Cuando en agosto cayó el régimen libio con la toma de Trípoli y el escape de Gadafi, “sólo” quedaba consolidar el triunfo de los rebeldes mediante el establecimiento de un gobierno, el control del territorio y la captura del dictador. La esperanza democrática se basaba en esa premisa plural. Hoy Gadafi ha sido aparentemente asesinado pero el control del territorio por los rebeldes no parece sólido y el gobierno de transición está lejos de haber aglutinado a la ciudadanía en torno de él.
En consecuencia, la esperanza democrática y la de un gobierno eficiente sigue siendo en Libia una expectativa de la que la comunidad internacional no podrá desentenderse. Ahora empieza la “parte difícil” del problema. En efecto, si la muerte de Gadafi tiene una dimensión histórica porque remueve una satrapía disfrazada de nacionalismo árabe en el Norte de África internacionalmente legalizada, la situación es allí es hoy la de un Estado fallido.
En consecuencia, el objetivo del Consejo Nacional de Transición no es sólo el de entregar el inexistente poder a un nuevo gestor, ni la de pretender reconstruir un Estado sin sustento ni el de limitarse a atraer la inversión petrolera, sino el de fundar uno nuevo Estado. Para ello el desafío interno es tan importante como el externo. En efecto, 42 años de dictadura no ha producido instituciones estables en Libia ni contemplado métodos de sucesión que no pasarán por el clan familiar. Esta disfuncionalidad incluye a las Fuerzas Armadas que, salvo por alguna actividad bélica y a diferencia de Egipto, han preferido marginarse del desarrollo del conflicto.
Por lo demás, la fractura social en Libia potenciada por la crisis económica, la remanencia de facciones armadas luego de la guerra civil y las rivalidades entre tribus, no tiene a la mano un medio de recomposición política (p.e. partidos políticos) que no sea la legitimidad del gobierno (que hoy día es una incógnita). El vacío resultante deviene entonces en un desafío potenciado en el que la sensatez de la población Libia deberá confrontar la reminiscencia de la beligerancia interna, la emergencia del rol del Islam en la política (como ocurre hoy en Egipto y Túnez), la proliferación de armas (las robadas al Ejército, las proporcionadas por la OTAN y las que pueden provenir del vecindario árabe) y el interés de peculiares entidades transnacionales (específicamente, organizaciones terroristas) que desearían aposentarse en un territorio semivacío de dimensiones superiores al territorio peruano.

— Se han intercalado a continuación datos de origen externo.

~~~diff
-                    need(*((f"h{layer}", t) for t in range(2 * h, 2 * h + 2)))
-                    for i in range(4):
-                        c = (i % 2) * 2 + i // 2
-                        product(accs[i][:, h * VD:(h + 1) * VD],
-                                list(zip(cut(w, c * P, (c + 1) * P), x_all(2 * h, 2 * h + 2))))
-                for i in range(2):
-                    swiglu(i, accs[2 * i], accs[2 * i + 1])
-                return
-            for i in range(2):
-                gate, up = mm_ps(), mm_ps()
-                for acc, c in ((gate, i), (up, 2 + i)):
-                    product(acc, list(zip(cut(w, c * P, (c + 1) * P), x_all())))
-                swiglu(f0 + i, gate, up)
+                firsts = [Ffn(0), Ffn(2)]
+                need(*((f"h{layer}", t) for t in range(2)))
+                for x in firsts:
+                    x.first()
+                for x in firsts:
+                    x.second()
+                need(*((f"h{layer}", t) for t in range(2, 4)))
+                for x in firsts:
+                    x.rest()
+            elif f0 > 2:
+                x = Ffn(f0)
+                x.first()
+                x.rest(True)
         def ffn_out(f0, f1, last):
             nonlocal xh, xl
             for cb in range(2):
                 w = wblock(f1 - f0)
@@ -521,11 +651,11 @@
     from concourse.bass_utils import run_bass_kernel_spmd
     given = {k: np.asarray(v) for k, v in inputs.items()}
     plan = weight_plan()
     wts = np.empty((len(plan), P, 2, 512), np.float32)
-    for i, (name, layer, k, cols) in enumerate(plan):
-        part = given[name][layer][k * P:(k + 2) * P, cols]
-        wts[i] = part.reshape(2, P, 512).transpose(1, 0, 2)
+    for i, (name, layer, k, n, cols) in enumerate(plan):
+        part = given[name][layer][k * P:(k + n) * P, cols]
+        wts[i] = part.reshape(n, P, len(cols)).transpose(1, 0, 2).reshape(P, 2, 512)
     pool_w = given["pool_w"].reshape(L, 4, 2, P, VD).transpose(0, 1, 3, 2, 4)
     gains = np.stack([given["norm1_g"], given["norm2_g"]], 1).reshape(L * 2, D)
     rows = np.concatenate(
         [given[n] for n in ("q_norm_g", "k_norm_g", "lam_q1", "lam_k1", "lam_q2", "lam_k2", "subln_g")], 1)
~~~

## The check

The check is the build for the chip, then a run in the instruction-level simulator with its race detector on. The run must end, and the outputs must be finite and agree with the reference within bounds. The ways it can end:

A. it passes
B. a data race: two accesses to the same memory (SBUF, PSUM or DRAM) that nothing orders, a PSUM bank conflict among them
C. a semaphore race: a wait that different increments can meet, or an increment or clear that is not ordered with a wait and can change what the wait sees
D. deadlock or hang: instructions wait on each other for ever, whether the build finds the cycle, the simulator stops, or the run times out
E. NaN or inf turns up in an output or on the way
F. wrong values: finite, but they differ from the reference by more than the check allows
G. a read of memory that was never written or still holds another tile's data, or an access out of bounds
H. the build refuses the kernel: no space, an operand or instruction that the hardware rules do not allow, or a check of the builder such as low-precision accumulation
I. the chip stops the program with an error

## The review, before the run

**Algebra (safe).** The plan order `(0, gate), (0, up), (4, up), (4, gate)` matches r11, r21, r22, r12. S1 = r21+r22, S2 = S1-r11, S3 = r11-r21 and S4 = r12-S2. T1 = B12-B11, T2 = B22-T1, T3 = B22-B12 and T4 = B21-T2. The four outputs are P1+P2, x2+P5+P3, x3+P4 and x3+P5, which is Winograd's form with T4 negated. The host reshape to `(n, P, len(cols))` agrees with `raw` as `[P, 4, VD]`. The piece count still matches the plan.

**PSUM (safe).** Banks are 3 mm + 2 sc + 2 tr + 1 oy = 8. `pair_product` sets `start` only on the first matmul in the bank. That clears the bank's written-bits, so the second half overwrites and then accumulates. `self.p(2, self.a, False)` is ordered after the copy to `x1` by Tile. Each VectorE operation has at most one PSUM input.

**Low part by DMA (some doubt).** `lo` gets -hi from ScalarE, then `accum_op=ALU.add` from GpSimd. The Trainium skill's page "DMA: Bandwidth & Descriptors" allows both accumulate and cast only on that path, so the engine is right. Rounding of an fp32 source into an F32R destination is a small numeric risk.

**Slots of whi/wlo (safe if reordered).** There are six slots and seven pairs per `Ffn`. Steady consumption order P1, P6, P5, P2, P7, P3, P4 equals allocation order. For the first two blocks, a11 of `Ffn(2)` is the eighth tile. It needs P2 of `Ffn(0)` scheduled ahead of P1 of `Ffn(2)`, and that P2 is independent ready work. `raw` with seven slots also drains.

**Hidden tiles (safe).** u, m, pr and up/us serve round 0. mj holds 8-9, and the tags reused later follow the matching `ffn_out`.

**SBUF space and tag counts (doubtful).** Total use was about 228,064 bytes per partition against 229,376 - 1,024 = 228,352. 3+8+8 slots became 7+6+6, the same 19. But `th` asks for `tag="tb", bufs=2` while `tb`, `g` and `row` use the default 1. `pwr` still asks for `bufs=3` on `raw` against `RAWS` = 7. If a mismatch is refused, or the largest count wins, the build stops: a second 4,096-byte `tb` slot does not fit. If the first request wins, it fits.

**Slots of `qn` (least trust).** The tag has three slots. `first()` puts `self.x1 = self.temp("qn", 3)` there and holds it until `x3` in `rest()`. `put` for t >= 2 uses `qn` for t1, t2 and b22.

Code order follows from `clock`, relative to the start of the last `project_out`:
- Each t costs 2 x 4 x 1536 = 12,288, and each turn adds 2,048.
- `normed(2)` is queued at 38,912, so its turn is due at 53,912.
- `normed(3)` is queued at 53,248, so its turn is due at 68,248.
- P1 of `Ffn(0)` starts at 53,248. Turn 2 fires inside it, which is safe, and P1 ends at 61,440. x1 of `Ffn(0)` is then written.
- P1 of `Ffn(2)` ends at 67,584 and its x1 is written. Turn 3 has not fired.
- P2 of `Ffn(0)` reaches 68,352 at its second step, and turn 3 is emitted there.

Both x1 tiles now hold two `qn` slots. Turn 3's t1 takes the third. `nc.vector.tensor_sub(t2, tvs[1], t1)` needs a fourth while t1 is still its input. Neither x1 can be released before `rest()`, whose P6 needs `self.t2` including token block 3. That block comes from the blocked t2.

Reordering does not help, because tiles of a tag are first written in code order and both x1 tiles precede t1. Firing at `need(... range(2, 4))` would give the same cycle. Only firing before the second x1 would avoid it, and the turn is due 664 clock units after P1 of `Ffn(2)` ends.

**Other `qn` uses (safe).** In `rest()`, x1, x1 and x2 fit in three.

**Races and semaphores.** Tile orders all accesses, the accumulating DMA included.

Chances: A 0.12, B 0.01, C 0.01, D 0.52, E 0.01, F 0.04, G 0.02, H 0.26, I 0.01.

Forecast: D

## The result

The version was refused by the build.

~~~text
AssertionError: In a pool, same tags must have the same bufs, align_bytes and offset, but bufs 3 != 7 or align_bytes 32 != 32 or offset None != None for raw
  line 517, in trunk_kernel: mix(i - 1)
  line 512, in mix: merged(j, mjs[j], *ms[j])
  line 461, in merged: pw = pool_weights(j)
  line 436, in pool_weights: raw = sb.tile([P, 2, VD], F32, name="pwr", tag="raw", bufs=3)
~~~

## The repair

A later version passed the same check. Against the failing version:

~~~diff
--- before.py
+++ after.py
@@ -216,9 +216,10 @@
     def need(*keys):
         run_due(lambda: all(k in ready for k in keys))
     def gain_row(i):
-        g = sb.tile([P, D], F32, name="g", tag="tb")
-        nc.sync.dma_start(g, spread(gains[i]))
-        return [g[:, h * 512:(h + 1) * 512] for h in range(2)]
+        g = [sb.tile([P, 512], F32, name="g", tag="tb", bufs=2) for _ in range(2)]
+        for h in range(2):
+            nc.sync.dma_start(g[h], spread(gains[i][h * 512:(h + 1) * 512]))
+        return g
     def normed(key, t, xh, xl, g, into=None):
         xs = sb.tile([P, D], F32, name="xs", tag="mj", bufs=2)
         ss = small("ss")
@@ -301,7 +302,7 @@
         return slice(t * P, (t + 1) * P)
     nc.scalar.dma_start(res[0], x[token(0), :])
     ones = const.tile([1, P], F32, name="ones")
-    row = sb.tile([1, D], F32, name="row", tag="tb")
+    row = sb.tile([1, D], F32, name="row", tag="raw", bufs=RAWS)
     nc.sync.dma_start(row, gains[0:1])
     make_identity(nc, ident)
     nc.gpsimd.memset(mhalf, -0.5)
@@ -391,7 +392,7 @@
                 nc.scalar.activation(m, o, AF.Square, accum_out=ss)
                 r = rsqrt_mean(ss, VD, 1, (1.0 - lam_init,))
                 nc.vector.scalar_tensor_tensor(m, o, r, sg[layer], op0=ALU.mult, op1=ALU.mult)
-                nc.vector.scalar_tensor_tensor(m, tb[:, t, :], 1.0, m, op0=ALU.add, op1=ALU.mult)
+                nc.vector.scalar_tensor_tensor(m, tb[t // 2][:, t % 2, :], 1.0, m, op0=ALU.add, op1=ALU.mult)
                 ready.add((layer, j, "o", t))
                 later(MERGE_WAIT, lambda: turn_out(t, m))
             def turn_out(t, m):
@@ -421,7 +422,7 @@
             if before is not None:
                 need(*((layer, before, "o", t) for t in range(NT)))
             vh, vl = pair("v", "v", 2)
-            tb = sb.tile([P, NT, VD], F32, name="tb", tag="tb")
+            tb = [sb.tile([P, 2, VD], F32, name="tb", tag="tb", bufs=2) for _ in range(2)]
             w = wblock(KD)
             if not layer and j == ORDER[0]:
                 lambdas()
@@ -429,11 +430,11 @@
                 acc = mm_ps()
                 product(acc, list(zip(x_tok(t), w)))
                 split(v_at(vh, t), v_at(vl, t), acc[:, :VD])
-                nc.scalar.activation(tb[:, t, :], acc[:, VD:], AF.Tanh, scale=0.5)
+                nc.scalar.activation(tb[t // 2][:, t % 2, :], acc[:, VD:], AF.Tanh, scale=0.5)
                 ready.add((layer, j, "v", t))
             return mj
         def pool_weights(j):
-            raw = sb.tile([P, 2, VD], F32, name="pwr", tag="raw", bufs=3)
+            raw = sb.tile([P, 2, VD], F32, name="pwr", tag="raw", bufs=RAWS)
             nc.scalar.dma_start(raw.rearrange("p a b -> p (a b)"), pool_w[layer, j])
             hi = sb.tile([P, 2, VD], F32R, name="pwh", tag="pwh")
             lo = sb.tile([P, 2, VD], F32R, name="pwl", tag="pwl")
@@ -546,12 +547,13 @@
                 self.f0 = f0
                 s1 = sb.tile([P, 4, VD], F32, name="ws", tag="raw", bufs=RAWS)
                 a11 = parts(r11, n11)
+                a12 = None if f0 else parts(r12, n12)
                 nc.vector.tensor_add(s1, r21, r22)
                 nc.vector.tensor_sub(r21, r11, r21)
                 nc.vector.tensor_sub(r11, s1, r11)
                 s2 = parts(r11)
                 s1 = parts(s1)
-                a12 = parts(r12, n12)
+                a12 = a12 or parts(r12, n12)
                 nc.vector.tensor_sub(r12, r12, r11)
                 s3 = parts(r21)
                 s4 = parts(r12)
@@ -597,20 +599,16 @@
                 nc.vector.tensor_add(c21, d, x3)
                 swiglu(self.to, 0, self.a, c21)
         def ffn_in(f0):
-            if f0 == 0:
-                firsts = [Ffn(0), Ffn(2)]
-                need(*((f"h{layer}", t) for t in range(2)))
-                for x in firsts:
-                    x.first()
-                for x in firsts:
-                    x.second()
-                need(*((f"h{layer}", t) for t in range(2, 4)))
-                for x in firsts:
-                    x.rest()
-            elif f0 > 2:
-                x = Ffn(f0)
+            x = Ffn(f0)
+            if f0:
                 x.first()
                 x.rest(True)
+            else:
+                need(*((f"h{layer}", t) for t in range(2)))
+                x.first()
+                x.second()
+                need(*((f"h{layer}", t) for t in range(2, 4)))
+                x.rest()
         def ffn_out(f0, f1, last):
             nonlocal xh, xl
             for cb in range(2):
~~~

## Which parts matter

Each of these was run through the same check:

Esa vulnerabilidad tiene una doble valencia. De un lado agrega, de momento, inestabilidad a las costas del Mediterráneo africano (y, por tanto, al Mediterráneo europeo). Del otro, la fragmentación política en espacio tan amplio y tan rico facilita la influencia en Noráfrica de Estados mesorientales o eurosiáticos con ánimo de establecer esferas de influencia o balances de poder de proyección extraregional, al tiempo que resta arraigo, en el sur, a Estados fronterizos de extrema debilidad (Chad, Sudán y Niger).
La obligación de los miembros de la OTAN que participaron en una cuestionable aplicación de la Resolución 1973 (que autorizó operaciones bajo el capítulo VII sólo para proteger a civiles) para atenuar esos desafíos es real y presente (como probablemente lo sea también su interés). Y si esa obligación es de la OTAN (y, específicamente de Francia, el Reino Unido y Estados Unidos) que actuó bajo la cobertura de la ONU, lo es también del Consejo de Seguridad.
No hacen bien, por tanto, las autoridades transatlánticas en apresurarse a dar por cumplida la tarea. Éstas y la comunidad internacional (incluyendo a los Estados suramericanos tan deseosos de celebrar una nueva cumbre con los países árabes) están en la obligación de generar las condiciones para estabilizar el Norte de África y de asistir a los libios en la creación de un Estado vivible y viable.